Attestations are an important part of the governance process. This feature gives you the ability to capture signatures from your team demonstrating that policies have been acknowledged.
Notably, gathering attestations comes with it's share of logistical issues. We've carefully addressed a number of edge cases in order to satisfy the need for an audit trail. We've included a list of these edge cases at the end of this document.
Create an Attestation
Attestations are intended for released policies only. Once you have released a policy, click on the attestations tab to begin. From this tab, click Create Attestation.
From the open dialog, set the following values:
Recipients - You may select Departments or Individuals. We recommend selecting departments since this will account for users who are added and removed over time. If you need to collect attestations from everyone in your organization, select each department in you organization. We will automatically resolve situations where your users may be in more than one department.
Author - Set yourself as the author.
Start Date - This date is the first date where users will be notified about the attestation. If you set this to today, or in the past, users will be notified as soon as you click save.
Due Date - This is the due date for the signed attestation. Users receive a sequence of emails leading up to and past this due date with notifications informing of their obligation to sign.
Recurrence - Some policies need to be signed on a recurring schedule. Keep in mind that if you create a new version of a policy, you must create a new attestation for that new version. We have created the system so that attestations for a new policy version may not overlap and may not co-exist.
Click Save. This attestation is now active and will notify your intended audience immediately or upon start date.
Attestation Template Status
Scheduled | The attestation template has been created but hasn't reached the start date yet. |
Active | This attestation is currently active and is eligible for gathering signatures. |
Superseded | The attestation template is no longer active because a newer one was activated. |
Archived | The attestation template was manually archived by the author. |
Notifications
Notifications are delivered via email to each user. Only members of your organization can be added to an attestation. Learn how to add users.

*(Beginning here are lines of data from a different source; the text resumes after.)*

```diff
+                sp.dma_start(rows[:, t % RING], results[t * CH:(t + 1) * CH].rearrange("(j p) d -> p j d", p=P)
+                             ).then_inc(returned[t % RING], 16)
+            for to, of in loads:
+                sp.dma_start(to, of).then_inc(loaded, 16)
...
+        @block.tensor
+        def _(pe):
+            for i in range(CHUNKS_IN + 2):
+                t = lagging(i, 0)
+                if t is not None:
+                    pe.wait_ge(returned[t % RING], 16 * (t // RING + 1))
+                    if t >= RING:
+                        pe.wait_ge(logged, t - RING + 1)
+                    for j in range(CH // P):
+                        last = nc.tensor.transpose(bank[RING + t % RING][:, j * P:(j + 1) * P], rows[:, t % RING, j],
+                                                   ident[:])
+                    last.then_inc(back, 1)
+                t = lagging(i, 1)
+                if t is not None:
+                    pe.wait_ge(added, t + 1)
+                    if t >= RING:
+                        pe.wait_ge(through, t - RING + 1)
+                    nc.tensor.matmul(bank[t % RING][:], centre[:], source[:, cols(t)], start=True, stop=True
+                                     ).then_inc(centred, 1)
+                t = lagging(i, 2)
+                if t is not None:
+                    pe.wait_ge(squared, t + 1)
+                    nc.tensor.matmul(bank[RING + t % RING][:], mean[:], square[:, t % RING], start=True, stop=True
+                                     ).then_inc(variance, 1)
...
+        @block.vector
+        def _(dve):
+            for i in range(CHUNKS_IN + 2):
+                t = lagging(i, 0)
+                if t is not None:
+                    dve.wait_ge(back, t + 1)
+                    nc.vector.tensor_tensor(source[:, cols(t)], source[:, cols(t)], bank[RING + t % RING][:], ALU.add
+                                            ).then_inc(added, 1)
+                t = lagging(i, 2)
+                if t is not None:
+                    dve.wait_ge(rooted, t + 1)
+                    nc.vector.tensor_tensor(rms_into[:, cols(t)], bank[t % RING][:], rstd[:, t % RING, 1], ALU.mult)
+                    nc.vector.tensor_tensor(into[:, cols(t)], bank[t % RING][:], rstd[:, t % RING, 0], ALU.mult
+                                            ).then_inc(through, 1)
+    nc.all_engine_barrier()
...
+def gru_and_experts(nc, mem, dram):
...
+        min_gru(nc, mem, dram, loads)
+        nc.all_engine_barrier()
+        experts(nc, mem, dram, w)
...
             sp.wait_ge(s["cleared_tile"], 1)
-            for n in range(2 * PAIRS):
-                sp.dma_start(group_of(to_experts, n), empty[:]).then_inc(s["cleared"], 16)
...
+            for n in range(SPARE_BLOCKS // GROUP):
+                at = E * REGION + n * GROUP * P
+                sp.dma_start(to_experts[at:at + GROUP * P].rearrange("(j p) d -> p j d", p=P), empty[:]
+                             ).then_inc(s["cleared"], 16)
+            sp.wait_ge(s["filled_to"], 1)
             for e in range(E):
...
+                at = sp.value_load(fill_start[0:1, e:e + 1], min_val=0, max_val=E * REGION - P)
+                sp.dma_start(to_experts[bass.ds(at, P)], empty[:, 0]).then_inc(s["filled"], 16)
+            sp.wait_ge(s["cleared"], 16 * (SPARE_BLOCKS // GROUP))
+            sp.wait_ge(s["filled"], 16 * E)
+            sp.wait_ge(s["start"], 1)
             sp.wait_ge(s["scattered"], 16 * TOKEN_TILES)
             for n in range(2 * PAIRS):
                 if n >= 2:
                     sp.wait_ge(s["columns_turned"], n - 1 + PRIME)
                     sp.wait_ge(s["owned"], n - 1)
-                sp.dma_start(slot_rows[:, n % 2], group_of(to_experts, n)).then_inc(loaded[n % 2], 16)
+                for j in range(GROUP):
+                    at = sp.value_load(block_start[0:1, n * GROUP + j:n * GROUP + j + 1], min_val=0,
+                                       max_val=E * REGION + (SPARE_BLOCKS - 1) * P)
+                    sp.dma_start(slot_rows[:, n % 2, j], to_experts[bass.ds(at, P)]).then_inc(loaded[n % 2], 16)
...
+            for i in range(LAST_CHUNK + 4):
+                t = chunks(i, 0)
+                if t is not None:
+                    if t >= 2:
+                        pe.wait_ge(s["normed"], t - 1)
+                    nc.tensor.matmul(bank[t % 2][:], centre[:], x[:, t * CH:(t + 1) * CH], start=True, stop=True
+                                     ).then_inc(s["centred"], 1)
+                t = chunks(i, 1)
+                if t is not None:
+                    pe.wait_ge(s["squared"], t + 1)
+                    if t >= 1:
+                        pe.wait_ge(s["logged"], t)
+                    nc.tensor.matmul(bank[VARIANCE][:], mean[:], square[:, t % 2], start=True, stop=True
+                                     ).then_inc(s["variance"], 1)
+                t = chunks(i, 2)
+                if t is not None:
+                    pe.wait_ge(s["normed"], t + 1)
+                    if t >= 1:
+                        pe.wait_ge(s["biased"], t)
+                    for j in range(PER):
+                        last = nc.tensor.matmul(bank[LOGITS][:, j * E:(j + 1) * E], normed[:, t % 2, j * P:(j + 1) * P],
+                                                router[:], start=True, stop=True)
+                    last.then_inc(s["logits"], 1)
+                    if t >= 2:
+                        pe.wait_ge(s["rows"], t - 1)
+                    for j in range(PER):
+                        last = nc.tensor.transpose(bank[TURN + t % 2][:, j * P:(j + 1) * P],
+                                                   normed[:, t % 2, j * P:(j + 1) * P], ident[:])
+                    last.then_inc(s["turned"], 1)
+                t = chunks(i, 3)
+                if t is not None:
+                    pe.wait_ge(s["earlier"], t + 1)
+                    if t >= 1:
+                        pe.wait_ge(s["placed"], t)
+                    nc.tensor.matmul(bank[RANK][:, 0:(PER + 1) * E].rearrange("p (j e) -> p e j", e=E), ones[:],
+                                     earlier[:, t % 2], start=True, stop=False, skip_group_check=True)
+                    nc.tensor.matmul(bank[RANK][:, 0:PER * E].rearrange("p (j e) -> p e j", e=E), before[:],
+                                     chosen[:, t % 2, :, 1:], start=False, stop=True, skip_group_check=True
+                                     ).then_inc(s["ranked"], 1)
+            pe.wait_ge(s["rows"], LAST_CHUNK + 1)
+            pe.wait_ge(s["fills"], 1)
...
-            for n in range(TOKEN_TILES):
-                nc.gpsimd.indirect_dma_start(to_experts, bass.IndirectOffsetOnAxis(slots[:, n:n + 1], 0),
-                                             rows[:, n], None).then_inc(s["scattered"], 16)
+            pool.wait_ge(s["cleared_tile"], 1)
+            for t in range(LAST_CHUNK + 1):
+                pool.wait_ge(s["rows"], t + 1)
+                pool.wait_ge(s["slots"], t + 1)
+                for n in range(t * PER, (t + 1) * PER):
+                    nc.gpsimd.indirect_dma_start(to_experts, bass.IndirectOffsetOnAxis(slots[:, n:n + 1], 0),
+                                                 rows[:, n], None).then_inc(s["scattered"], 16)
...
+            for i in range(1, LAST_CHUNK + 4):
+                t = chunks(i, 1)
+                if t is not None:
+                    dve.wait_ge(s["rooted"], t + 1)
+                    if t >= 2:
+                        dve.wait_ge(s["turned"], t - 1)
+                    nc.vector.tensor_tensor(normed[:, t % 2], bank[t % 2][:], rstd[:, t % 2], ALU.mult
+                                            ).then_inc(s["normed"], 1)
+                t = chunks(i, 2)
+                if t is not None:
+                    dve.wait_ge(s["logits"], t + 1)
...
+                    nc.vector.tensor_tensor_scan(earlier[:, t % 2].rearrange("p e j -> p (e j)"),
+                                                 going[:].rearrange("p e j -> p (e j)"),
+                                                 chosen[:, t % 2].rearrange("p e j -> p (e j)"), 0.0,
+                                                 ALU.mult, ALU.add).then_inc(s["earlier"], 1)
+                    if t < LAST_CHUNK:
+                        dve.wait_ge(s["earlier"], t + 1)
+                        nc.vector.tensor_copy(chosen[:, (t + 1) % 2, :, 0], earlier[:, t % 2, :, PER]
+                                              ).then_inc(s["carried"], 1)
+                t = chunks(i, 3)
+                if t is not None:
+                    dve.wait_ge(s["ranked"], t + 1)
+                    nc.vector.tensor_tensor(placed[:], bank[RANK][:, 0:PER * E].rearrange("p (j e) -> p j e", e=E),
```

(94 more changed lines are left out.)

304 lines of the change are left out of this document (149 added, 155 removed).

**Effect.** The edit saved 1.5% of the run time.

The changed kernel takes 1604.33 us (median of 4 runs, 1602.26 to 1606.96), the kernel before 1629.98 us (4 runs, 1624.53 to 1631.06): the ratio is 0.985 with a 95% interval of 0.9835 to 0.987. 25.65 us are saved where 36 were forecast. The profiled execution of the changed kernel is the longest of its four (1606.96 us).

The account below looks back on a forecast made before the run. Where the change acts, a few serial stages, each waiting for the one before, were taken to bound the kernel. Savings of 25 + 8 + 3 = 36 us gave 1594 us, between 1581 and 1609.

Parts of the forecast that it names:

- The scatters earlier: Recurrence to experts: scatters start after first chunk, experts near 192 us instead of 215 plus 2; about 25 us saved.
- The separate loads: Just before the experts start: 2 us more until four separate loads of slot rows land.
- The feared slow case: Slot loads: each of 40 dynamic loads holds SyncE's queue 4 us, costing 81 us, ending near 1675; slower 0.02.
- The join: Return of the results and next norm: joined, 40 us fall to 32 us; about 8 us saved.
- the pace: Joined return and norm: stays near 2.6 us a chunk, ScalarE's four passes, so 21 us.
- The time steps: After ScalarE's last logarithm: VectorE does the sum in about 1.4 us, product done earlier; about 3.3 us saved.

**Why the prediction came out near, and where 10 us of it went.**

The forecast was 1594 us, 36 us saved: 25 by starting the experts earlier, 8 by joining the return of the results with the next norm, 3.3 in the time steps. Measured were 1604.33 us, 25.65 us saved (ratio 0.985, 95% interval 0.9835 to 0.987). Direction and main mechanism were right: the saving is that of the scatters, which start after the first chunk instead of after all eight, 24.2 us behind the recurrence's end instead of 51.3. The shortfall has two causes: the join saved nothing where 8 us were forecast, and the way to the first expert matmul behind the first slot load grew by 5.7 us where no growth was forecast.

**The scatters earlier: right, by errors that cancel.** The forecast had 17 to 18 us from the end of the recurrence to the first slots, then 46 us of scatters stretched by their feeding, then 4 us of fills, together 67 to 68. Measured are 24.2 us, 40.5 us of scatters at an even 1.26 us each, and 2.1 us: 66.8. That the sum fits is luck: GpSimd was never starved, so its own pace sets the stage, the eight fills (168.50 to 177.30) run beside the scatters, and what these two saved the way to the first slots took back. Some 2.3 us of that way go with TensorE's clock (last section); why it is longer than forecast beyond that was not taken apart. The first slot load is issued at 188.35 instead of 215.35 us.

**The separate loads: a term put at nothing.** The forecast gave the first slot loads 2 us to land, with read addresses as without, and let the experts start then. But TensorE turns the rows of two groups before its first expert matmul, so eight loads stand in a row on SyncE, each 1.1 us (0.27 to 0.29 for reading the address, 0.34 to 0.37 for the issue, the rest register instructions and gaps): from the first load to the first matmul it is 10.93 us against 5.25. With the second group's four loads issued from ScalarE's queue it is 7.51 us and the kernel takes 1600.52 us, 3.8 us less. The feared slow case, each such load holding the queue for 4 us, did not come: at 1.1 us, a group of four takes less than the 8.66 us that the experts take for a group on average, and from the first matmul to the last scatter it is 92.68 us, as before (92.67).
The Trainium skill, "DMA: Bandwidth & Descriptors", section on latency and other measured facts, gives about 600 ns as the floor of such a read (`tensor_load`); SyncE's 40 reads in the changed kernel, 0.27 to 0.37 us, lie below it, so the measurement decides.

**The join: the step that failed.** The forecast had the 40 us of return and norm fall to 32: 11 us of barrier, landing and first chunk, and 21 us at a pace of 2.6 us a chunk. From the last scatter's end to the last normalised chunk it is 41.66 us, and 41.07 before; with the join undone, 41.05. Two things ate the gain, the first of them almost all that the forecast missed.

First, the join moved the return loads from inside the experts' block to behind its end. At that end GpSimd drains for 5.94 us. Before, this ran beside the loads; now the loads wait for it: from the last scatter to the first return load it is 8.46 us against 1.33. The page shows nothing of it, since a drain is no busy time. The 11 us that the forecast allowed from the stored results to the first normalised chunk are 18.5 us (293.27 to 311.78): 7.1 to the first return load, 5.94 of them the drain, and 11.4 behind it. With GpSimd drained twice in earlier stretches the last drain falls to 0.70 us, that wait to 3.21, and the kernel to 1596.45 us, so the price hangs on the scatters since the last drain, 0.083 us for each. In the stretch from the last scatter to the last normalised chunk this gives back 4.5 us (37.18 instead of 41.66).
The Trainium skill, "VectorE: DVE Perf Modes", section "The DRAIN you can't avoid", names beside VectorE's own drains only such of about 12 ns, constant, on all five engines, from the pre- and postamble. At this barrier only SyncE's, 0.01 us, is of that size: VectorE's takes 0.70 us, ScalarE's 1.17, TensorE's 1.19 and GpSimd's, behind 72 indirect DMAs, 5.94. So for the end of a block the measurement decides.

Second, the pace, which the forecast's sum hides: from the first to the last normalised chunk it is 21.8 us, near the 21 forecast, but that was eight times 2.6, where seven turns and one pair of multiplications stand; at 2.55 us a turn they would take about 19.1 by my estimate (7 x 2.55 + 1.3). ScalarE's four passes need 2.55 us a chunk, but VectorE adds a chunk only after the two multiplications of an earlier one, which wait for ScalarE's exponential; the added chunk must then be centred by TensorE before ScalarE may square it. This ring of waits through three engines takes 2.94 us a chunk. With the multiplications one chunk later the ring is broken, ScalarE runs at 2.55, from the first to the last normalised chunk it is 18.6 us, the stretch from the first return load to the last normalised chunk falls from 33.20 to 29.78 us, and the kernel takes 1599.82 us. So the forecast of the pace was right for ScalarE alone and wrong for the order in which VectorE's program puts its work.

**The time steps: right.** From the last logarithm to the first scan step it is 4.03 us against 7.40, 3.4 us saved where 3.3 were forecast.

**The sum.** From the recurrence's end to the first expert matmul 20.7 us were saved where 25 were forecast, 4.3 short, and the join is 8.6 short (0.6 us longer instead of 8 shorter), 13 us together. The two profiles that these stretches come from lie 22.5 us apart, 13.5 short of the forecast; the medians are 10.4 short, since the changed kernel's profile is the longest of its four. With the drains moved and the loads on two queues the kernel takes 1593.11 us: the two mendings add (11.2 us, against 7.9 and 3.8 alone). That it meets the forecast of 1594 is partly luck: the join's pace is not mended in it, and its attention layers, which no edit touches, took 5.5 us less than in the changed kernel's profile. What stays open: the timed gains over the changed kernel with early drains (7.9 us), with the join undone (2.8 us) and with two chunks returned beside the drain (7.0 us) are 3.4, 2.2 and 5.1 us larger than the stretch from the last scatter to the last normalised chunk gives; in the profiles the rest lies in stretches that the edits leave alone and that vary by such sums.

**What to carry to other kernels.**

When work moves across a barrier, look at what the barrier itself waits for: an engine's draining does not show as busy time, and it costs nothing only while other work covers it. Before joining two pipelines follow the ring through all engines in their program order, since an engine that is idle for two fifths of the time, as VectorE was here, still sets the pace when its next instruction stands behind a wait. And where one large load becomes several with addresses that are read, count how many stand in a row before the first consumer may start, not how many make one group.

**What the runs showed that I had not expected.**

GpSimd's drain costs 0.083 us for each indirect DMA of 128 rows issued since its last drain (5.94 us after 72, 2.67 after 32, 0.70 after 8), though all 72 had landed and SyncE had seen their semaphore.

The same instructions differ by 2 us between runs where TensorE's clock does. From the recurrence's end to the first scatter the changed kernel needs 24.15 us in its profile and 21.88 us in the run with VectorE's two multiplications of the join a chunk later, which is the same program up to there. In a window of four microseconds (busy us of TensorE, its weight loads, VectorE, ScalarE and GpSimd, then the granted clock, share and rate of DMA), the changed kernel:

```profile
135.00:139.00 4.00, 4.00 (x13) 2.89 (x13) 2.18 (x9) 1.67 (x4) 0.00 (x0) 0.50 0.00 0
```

Emails are delivered on the schedule shown below. At this time, we do not have custom scheduling. Emails will not be delivered prior to the start date defined in the attestation.
Schedule
Immediately If the start date is set to today or in the past, notifications will go out immediately, otherwise the first notification will be delivered on the future start date.
One week prior a notification will go to all users who have not yet signed one week prior to the due date.

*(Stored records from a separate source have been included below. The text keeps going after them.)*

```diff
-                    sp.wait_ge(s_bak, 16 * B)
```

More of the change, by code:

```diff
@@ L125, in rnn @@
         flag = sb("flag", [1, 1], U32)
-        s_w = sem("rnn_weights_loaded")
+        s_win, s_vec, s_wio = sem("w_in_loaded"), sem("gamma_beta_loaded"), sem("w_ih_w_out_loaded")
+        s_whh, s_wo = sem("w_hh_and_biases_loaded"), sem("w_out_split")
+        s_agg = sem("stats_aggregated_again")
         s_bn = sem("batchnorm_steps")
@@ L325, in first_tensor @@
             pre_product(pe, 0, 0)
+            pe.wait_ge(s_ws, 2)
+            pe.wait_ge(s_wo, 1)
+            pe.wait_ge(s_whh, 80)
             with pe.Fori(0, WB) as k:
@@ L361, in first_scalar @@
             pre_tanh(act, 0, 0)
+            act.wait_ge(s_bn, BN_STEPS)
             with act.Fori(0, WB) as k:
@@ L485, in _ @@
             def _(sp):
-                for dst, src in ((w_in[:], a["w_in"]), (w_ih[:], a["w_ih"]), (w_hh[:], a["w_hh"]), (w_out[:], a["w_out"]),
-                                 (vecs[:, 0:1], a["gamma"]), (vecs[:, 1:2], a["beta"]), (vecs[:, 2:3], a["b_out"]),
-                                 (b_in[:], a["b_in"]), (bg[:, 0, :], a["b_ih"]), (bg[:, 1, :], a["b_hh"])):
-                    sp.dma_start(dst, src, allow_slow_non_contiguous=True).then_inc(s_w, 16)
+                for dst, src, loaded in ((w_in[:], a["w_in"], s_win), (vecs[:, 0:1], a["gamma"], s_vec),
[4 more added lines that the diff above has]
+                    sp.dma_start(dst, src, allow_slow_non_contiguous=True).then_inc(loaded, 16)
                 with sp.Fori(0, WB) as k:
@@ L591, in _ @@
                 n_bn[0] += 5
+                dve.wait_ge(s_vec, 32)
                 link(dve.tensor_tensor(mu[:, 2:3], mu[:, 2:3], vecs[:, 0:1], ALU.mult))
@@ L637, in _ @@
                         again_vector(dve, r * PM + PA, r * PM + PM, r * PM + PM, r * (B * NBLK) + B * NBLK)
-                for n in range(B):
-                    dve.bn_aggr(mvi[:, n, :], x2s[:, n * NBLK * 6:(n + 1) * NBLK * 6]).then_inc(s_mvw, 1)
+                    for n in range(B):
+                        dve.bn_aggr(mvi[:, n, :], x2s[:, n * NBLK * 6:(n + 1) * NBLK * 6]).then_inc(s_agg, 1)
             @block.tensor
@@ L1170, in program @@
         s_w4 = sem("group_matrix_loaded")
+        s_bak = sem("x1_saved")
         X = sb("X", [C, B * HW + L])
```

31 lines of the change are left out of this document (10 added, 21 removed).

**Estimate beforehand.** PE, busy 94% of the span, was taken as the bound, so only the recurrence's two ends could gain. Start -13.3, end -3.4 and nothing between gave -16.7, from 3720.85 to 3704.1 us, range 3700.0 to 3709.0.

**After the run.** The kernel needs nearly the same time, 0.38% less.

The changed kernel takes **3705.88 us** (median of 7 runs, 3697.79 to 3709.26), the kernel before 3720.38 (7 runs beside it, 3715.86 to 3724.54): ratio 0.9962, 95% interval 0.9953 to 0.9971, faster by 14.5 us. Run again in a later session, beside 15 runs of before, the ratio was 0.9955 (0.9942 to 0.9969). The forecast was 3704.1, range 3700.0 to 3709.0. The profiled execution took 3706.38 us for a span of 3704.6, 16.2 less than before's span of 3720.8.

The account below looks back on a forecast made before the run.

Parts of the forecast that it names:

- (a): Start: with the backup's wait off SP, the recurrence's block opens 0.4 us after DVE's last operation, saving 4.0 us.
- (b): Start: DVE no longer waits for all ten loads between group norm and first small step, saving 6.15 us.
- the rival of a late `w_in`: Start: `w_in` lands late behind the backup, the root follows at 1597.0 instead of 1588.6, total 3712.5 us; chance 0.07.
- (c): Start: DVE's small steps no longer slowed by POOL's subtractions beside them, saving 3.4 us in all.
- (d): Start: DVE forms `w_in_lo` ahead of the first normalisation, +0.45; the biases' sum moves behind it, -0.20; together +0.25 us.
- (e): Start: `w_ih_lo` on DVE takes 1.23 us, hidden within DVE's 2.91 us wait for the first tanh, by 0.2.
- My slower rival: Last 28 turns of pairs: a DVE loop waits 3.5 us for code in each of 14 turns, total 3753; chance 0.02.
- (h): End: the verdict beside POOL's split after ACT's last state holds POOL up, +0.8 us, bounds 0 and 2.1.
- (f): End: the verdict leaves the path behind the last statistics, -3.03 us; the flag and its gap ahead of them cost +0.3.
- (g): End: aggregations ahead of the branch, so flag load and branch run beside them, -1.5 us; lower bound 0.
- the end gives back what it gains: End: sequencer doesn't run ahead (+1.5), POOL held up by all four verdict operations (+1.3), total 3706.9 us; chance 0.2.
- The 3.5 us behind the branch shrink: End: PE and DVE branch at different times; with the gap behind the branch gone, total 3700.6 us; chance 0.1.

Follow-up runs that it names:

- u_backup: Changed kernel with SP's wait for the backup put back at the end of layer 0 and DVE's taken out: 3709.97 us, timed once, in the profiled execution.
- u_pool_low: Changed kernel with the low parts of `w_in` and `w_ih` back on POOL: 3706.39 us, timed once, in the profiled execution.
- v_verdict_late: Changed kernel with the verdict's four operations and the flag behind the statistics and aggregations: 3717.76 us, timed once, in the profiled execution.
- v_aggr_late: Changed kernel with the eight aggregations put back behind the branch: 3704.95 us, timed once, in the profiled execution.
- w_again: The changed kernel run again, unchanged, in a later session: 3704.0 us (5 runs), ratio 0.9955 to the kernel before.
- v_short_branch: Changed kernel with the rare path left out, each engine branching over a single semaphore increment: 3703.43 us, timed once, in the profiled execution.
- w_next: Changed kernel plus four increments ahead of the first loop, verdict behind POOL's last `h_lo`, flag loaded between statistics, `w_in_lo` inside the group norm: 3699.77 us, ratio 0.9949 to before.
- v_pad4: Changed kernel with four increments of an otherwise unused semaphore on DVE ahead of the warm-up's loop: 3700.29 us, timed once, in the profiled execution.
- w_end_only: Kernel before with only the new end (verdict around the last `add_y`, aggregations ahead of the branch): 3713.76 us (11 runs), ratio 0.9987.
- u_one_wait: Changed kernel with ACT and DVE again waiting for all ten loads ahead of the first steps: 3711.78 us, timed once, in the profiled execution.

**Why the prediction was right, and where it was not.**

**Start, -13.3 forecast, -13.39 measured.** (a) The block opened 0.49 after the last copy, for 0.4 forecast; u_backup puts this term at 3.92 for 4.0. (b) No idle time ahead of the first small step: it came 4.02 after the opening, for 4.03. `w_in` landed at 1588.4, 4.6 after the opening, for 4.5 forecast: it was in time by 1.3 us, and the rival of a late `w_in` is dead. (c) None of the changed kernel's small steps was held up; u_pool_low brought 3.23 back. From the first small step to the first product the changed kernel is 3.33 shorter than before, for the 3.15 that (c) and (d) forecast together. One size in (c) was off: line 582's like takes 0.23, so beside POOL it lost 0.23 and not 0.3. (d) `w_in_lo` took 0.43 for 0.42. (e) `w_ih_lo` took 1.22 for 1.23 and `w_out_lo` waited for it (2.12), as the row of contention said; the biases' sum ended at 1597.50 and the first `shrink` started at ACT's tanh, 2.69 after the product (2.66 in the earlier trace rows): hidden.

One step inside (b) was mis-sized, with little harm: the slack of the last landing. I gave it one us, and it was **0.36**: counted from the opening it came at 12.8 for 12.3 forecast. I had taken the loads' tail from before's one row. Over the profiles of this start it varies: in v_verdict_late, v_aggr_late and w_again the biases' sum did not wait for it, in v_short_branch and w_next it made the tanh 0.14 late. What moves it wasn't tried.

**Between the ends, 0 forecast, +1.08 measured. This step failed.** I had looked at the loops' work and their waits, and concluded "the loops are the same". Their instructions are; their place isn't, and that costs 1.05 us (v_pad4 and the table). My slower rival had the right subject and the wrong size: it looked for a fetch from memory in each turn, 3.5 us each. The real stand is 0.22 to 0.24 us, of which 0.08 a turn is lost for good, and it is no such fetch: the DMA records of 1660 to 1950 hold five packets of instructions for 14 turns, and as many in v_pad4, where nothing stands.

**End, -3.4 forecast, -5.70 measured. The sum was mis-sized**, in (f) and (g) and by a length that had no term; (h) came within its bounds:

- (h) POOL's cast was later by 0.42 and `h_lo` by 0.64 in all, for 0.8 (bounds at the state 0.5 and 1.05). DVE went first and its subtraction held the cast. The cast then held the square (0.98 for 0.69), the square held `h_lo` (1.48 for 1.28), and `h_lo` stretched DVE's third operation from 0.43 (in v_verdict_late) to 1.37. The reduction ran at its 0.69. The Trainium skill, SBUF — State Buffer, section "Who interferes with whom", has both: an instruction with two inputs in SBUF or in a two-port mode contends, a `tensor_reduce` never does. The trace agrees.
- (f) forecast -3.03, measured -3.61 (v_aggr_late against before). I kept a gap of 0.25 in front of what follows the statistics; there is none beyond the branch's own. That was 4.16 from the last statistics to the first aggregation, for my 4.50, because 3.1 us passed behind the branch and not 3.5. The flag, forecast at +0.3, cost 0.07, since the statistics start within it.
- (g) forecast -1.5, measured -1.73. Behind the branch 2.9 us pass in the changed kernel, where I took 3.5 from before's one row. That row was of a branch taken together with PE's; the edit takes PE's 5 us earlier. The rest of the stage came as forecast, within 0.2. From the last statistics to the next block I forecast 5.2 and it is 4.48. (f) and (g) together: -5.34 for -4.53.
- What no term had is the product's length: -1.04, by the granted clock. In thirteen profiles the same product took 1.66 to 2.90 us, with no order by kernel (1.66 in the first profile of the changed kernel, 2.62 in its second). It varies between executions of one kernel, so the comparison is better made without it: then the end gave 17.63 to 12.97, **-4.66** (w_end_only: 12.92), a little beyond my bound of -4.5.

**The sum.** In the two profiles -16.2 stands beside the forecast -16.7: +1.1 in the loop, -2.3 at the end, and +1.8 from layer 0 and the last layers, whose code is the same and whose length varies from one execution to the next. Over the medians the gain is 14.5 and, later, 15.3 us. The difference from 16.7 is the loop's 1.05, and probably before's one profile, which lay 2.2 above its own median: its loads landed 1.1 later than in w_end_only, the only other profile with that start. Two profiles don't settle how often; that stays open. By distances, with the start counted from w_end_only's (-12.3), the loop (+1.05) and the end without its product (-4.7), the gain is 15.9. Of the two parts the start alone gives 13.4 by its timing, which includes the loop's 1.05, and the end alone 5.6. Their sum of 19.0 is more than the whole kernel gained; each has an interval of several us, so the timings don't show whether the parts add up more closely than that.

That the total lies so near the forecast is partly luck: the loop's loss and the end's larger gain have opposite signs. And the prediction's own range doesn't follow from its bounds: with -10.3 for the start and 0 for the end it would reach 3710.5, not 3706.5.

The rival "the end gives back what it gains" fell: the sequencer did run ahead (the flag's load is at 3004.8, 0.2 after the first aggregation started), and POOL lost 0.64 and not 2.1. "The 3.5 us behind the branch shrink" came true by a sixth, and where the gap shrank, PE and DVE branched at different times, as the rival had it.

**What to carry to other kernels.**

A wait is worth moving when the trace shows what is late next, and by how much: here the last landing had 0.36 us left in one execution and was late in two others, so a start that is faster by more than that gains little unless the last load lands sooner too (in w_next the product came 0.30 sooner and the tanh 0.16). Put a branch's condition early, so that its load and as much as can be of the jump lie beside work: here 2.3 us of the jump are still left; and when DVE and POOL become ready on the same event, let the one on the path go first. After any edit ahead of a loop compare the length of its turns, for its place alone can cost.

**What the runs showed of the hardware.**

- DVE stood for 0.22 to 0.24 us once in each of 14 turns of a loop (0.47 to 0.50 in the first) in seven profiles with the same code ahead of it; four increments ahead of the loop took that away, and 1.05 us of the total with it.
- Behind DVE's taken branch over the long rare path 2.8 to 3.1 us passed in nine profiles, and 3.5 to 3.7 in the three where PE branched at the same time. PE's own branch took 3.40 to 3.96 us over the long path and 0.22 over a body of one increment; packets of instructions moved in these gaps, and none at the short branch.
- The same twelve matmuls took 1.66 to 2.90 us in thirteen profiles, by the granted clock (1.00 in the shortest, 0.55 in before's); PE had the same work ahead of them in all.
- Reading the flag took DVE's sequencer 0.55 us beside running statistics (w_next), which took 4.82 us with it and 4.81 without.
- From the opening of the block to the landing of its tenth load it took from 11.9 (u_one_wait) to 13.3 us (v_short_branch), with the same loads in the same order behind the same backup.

One day prior a notification will go to all users who have not yet signed the day before the due date.
Due Date a notification will go to all users who have not yet signed on the due date.
Past Due a notification will go to all users who have not yet signed every 7 days for as long as the attestation remains active.
User Attestation Status
Department | A user leaves a department A and joins department B. It's possible that a user in department A is moved to department B prior to signing an attestation. When this move occurs, we will note the attestation record as "department" rather than "signed". This will be shown on reporting and audit logs. If the user is subsequently added back into the department we will remove the department status as long as the attestation is still active. |
Revoked | A user is revoked from PolicyCo for some reason. If a user is revoked, they cannot login to PolicyCo and therefore cannot sign an attestation. We will mark this attestation record for the user as "revoked". If the user is subsequently added back into the organization we will remove this revoked status as long as the attestation is still active. |
Attestation Archived | An attestation is archived before the user has signed. |
Policy Archived | A policy is archived before the user has signed. |
Failed | The user did not sign the attestation by the time a new attestation was created. For example, a user received notifications to sign Version 1 of a policy and they do not complete the task by the due date. Your organization releases a new version of the Policy (Version 2) and sets up a new attestation. If the new attestation start date becomes effective and the user never signed the previous attestation, their record will be marked as failed. |
Incomplete | The attestation is active and in effect, but the user has not yet signed the document. Note the difference between Failed and Incomplete. |
Signed | The user signed the attestation. |
Reporting
Owners can see attestation from the Home Dashboard and from the Attestations tab in Settings: Policies. Both function the same, however, the dashboard view will show all attestations across all policies.
Policy Managers can see attestations in Settings: Policy under the Attestations tab.
Each row of the attestations grid displays an attestation ruleset as described earlier in this document. This ruleset defines the policy, users and timeframe for a given attestation. Clicking on a row will open a detail grid displaying each user and their signing status. The various statuses are explained above.
We are planning to add export control to this soon, but for now, you can filter and sort by status and date.
Signing
Users sign attestations from the PolicyCo Viewer. New attestations appear in the Inbox on the left side panel. The signature line is located at the bottom of the document. Once signed, we capture the user id, name, timestamp and ip address. These values are displayed below the signature line.
Signed documents are moved to the Archive for future reference.
FAQ
We will add to the FAQ as we receive more questions, however, most of the nuances of how we account for attestations are covered above in the various attestation status table.
Q: What happens if I archive a policy while there is an active attestation?
A: The attestation will be archived. All attestation records for users who have not yet signed will be marked as Policy Archived.